Binomial Option Pricing Model

15/10/2020 1 By indiafreenotes

In finance, the binomial options pricing model (BOPM) provides a generalizable numerical method for the valuation of options. Essentially, the model uses a “discrete-time” (lattice based) model of the varying price over time of the underlying financial instrument, addressing cases where the closed-form Black–Scholes formula is wanting.

The binomial model was first proposed by William Sharpe in the 1978 edition of Investments (ISBN 013504605X), and formalized by Cox, Ross and Rubinstein in 1979 and by Rendleman and Bartter in that same year.
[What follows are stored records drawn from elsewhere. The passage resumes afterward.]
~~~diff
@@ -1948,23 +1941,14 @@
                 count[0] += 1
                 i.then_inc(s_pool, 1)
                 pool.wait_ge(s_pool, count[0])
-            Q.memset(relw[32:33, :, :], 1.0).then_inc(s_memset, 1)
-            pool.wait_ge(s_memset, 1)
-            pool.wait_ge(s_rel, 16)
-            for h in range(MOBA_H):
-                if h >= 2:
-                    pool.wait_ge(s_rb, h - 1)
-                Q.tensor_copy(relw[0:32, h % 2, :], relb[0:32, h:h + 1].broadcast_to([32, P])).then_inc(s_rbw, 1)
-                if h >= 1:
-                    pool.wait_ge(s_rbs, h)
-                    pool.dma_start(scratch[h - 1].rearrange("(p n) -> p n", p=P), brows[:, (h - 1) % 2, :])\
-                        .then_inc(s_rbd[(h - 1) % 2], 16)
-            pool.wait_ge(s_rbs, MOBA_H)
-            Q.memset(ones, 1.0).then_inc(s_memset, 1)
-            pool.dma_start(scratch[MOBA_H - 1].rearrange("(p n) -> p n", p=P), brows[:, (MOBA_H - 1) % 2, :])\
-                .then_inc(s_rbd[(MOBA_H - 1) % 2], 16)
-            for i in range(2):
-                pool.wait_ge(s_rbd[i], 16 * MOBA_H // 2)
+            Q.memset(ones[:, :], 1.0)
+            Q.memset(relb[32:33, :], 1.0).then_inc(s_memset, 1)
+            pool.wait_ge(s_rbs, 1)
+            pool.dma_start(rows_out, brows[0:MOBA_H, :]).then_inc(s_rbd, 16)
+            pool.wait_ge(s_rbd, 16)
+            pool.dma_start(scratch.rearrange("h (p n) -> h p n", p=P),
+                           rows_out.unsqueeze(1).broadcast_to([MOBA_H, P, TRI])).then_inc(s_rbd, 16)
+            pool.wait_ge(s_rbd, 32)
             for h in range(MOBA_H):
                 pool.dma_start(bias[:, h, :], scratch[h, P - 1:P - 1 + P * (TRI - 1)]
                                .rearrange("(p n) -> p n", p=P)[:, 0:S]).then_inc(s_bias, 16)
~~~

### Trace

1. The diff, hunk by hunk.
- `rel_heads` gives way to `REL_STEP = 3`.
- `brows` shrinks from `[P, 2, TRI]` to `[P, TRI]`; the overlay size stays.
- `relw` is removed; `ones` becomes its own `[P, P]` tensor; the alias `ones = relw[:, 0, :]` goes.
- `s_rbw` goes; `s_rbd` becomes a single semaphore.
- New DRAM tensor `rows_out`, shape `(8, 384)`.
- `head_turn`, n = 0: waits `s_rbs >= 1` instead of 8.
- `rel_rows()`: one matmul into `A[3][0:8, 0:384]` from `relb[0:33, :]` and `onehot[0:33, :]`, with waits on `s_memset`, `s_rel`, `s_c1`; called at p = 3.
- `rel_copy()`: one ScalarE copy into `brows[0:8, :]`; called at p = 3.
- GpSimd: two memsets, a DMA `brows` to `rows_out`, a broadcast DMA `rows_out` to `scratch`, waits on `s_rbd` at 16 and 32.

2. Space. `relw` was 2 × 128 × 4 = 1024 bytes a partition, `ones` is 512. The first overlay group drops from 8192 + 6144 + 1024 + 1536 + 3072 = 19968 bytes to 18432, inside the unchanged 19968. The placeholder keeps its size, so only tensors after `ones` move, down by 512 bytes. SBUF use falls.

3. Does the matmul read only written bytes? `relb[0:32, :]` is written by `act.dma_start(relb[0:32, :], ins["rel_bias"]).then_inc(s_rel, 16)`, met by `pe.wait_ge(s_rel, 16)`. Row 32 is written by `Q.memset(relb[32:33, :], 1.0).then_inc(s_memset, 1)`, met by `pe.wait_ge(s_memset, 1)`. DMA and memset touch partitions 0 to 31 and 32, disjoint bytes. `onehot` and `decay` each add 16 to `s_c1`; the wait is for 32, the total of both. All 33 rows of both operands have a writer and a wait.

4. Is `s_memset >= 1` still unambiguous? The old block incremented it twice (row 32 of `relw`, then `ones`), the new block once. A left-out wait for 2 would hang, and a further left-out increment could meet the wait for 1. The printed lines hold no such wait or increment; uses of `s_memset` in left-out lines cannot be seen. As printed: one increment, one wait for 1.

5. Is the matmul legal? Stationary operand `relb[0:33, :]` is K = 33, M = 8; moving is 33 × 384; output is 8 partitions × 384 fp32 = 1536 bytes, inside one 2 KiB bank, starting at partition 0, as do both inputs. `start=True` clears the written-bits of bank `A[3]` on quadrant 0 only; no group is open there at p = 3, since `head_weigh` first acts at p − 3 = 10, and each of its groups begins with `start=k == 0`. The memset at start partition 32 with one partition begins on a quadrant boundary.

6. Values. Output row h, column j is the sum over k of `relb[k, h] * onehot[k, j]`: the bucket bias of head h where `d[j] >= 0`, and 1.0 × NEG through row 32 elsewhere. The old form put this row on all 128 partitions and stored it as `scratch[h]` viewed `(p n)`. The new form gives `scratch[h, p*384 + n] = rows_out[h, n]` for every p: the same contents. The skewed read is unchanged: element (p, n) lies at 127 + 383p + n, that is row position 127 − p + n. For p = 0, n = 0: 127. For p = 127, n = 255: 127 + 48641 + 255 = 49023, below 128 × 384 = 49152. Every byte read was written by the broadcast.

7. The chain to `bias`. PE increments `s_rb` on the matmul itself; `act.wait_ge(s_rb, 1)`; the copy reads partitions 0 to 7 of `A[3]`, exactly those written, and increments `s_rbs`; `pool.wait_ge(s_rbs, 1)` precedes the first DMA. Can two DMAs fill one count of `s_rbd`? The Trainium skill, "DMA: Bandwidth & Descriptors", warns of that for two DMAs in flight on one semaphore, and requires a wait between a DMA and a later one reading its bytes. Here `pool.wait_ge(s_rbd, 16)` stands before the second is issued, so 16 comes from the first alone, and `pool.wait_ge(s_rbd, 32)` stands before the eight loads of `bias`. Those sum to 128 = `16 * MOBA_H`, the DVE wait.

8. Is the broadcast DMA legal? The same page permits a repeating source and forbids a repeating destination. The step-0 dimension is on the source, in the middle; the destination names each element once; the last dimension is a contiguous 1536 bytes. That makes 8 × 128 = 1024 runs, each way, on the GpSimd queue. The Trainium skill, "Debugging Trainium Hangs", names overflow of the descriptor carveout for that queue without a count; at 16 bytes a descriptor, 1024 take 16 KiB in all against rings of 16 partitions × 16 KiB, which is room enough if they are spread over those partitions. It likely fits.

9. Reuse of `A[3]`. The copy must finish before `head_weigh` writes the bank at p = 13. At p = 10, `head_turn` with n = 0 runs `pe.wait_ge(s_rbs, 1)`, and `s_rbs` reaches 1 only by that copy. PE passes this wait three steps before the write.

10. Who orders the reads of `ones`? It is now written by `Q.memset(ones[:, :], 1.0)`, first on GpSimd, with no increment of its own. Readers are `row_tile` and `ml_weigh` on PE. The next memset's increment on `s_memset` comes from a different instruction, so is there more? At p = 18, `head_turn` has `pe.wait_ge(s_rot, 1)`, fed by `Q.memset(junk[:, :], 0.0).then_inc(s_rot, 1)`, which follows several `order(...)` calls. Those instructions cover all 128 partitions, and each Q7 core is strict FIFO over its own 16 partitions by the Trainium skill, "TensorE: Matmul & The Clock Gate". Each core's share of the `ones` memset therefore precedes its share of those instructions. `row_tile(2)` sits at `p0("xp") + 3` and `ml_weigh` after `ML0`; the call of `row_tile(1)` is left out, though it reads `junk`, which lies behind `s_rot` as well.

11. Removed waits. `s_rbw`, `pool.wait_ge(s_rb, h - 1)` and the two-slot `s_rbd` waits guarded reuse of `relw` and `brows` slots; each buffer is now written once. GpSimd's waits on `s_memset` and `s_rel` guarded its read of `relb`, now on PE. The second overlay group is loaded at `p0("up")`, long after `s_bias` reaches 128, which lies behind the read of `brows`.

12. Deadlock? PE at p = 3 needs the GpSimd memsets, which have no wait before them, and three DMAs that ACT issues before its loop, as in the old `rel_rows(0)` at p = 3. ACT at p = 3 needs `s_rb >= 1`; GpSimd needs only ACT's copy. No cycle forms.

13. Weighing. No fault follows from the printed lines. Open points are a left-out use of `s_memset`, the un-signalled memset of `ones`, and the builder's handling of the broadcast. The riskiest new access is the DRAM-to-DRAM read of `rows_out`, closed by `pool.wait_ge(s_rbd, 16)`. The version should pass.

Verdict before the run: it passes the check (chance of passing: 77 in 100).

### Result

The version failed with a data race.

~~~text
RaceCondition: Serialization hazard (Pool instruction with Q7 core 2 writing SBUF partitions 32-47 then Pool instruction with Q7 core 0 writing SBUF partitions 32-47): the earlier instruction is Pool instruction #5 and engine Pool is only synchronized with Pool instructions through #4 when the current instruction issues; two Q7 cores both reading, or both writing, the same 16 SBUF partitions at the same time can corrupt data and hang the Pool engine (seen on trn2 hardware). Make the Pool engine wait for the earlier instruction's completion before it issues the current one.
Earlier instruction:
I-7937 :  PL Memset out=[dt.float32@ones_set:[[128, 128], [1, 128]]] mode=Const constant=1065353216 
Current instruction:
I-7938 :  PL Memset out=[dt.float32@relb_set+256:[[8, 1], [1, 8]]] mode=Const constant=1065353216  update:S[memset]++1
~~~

For binomial trees as applied to fixed income and interest rate derivatives see Lattice model (finance) #Interest rate derivatives.

Method

The binomial pricing model traces the evolution of the option’s key underlying variables in discrete-time. This is done by means of a binomial lattice (tree), for a number of time steps between the valuation and expiration dates. Each node in the lattice represents a possible price of the underlying at a given point in time.

Valuation is performed iteratively, starting at each of the final nodes (those that may be reached at the time of expiration), and then working backwards through the tree towards the first node (valuation date). The value computed at each stage is the value of the option at that point in time.

Option valuation using this method is, as described, a three-step process:

  • Price tree generation,
  • Calculation of option value at each final node,
  • Sequential calculation of the option value at each preceding node.

The two assets, which the valuation depends upon, are the call option and the underlying stock. There is an agreement among participants that the underlying stock price can move from the current $100 to either $110 or $90 in one year and there are no other price moves possible.

In an arbitrage-free world, if you have to create a portfolio comprised of these two assets, call option and underlying stock, such that regardless of where the underlying price goes – $110 or $90 – the net return on the portfolio always remains the same. Suppose you buy “d” shares of underlying and short one call options to create this portfolio.

If the price goes to $110, your shares will be worth $110*d, and you’ll lose $10 on the short call payoff. The net value of your portfolio will be (110d – 10).

If the price goes down to $90, your shares will be worth $90*d, and the option will expire worthlessly. The net value of your portfolio will be (90d).

If you want your portfolio’s value to remain the same regardless of where the underlying stock price goes, then your portfolio value should remain the same in either case:

h(d)−m=l(d)

where:

h = Highest potential underlying price

d = Number of underlying shares

m = Money lost on short call payoff

l = Lowest potential underlying price

Use of the model

The Binomial options pricing model approach has been widely used since it is able to handle a variety of conditions for which other models cannot easily be applied. This is largely because the BOPM is based on the description of an underlying instrument over a period of time rather than a single point. As a consequence, it is used to value American options that are exercisable at any time in a given interval as well as Bermudan options that are exercisable at specific instances of time. Being relatively simple, the model is readily implementable in computer software (including a spreadsheet).

Although computationally slower than the Black–Scholes formula, it is more accurate, particularly for longer-dated options on securities with dividend payments. For these reasons, various versions of the binomial model are widely used by practitioners in the options markets.

For options with several sources of uncertainty (e.g., real options) and for options with complicated features (e.g., Asian options), binomial methods are less practical due to several difficulties, and Monte Carlo option models are commonly used instead. When simulating a small number of time steps Monte Carlo simulation will be more computationally time-consuming than BOPM (cf. Monte Carlo methods in finance). However, the worst-case runtime of BOPM will be O(2n), where n is the number of time steps in the simulation. Monte Carlo simulations will generally have a polynomial time complexity, and will be faster for large numbers of simulation steps. Monte Carlo simulations are also less susceptible to sampling errors, since binomial techniques use discrete time units. This becomes more true the smaller the discrete units become.